"Philosophy is like trying to open a safe with a combination lock: each little adjustment of the dials seems to achieve nothing, only when everything is in place does the door open." Ludwig Wittgenstein

Thursday, November 18, 2010

RESPONSE NUMBER SIX To Galatians Re-imagined: Reading with the Eyes of the Vanquished (Fortress 2010) by Brigitte Kahl


KAHL’S INTRODUCTION

In my previous post, I mentioned that Brigitte Kahl recommends Mark Nanos’ book, The Irony of Galatians (Augsburg Fortress 2002), especially at pp. 257-71.

Nanos write that the Apostle Paul’s addressees in Galatia were not Jews, although adherents of Messiah Jesus (“Paul’s Gentiles”). As non-Jews, they were compromising the security of the synagogue(s) by claiming the privilege – as Jews – to no longer be required to show honor to the Emperor by way of mandated participation in the imperial cult. Nanos then argues that the Jewish community (communities?) responded to this threat by pressuring Paul’s Messiah Jesus converts to become proselytes and submit to circumcision.

Paul’s Galatians letter is ambiguous as to the identities of both the community (communities) addressed and the opponents Paul is confronting. This ambiguity explains the existence of both Nanos’ book and Kahl’s, to say nothing of most other commentaries: biblical scholars want to have their say and also want to say something fresh, if not novel. (The faddish nature of New Testament scholarship is a subject for another day.)

About the identities of the parties mentioned in the Galatians letter, decisions have to be made by those who write commentaries. Nanos has made his calls, and Kahl’s introductory remarks indicate she has adopted a similar position in her book. (You will recall, I am reviewing her book as I work through it.)

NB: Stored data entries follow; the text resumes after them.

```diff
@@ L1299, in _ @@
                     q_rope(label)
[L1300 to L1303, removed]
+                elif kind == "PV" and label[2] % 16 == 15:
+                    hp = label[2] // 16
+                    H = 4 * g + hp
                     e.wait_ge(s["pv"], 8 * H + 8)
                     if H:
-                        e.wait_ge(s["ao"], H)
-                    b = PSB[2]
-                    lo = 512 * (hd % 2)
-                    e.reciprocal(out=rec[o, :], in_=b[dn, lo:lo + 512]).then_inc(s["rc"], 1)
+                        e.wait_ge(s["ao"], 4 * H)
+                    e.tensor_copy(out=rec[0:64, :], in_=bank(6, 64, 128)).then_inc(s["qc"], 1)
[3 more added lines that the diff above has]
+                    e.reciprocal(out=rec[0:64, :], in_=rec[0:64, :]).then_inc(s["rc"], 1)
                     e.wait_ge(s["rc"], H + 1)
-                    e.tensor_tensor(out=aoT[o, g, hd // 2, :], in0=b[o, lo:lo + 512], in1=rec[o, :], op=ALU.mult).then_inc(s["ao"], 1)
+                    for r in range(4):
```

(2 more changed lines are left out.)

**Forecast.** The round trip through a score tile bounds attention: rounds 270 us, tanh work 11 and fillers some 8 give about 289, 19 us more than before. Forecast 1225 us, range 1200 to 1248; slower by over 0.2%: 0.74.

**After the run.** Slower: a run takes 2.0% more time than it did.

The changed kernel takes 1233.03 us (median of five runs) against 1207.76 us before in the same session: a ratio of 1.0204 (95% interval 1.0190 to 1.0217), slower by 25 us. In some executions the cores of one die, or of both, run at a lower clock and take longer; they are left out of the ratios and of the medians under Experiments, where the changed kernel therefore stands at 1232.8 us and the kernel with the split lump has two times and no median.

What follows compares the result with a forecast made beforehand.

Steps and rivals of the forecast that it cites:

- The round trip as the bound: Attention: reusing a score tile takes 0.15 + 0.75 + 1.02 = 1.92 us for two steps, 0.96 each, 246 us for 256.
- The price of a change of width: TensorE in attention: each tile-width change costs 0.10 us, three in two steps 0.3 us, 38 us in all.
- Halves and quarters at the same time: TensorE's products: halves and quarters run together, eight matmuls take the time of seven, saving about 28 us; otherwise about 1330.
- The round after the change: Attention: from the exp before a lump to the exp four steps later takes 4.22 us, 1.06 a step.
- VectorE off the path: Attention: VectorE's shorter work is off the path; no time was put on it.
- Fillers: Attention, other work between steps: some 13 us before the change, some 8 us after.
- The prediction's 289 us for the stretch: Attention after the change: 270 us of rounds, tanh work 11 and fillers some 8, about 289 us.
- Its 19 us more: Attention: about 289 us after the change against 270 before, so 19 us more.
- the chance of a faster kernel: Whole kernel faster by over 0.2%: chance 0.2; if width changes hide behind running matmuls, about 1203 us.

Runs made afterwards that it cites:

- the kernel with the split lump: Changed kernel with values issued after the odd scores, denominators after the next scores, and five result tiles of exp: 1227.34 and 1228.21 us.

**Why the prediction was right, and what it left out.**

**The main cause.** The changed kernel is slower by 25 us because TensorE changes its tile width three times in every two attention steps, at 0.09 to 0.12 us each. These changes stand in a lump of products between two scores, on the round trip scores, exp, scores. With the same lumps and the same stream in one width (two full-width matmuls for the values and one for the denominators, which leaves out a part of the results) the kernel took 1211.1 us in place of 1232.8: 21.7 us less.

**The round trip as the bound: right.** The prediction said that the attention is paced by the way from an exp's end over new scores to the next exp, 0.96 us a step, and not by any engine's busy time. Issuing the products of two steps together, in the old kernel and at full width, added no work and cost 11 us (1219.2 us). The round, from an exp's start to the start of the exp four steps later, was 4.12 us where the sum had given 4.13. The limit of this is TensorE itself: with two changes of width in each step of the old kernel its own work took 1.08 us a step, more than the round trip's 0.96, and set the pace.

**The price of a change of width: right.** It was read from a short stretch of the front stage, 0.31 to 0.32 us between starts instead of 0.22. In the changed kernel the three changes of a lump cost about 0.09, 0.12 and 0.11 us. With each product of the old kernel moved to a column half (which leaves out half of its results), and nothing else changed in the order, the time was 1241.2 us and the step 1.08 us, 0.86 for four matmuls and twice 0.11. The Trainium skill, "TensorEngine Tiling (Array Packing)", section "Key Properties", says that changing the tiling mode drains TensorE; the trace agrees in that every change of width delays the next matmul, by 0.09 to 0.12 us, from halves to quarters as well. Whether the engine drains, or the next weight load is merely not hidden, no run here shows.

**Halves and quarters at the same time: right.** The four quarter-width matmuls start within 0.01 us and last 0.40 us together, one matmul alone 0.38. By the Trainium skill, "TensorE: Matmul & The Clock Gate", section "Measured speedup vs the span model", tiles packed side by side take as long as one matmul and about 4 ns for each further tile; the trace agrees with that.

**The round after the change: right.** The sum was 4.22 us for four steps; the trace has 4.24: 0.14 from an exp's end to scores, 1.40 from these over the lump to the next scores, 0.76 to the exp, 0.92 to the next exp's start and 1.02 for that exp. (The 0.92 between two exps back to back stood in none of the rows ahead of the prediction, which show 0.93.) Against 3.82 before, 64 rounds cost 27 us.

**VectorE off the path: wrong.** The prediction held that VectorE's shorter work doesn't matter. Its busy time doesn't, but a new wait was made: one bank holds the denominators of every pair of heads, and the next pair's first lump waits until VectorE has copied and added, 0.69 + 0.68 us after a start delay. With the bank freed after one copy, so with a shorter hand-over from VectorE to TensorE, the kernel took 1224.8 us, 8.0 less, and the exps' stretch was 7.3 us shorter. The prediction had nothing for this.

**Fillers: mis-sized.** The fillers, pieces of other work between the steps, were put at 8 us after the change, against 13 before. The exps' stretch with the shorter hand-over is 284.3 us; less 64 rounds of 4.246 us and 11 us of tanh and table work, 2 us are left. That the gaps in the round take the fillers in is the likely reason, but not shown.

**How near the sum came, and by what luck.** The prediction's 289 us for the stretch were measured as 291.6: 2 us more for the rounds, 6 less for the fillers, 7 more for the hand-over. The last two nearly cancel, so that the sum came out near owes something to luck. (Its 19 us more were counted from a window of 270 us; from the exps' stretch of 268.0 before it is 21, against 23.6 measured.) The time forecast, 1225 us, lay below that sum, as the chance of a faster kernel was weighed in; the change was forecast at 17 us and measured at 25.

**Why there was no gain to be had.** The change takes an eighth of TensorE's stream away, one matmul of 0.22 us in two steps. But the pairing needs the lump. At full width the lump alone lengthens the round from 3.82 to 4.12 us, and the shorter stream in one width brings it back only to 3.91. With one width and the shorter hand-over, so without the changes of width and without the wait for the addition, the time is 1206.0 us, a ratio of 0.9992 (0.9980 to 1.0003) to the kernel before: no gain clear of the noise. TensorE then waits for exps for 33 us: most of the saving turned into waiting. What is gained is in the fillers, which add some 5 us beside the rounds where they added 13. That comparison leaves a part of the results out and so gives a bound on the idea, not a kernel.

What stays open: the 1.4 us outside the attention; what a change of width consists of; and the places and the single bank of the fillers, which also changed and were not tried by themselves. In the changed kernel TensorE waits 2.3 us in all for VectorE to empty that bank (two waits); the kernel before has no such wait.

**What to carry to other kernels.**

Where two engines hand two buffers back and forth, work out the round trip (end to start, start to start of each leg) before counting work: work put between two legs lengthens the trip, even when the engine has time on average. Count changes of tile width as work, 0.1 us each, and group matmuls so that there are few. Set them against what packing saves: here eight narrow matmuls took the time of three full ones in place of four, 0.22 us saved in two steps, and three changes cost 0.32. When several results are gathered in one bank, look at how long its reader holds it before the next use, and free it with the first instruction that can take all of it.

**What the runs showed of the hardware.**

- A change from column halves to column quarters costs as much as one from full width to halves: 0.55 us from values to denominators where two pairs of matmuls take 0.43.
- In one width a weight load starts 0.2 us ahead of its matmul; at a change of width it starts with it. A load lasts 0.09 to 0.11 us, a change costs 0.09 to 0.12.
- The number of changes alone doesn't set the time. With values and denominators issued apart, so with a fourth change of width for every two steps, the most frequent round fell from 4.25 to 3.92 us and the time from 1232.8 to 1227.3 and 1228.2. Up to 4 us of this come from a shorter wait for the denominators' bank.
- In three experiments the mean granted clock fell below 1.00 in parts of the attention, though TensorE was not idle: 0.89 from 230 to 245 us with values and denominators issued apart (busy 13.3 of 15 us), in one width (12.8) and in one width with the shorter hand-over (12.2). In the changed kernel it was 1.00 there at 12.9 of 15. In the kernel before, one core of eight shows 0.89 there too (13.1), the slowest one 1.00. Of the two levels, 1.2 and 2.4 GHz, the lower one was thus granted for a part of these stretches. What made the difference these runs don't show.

I leave it to the readers of Mark Nanos to decide if he is persuasive that synagogue representatives (Nanos, unfortunately, calls them “control agents”) would demand circumcision of non-Jews, whose adherence was not to Judaism per se, but to a Jewish itinerant preacher, executed under Roman authority in Roman-occupied Jerusalem. 

My own take on these identity questions is that Paul, in Galatians, is having to defend himself from allegations that he is a man of extreme violence and therefore, lacking in credibility as a reliable counselor in religious matters. This bitter criticism of Paul was made, I believe, in Galatia by survivors of his earlier persecution of Diaspora Christian Jews, whom he had run out of Jerusalem and who had returned to their homes in Galatia, there to denounce Paul to their co-communicants, some of whom were Gentile. 

(See my article, “Paul and the Victims of His Persecution: The Opponents in Galatia” 32 Biblical Theology Bulletin No 4 (Winter 2002) pages 182-191.)

Kahl’s first reference to Nanos, appearing here in the Introduction, may yet be qualified in her more detailed explication in the book.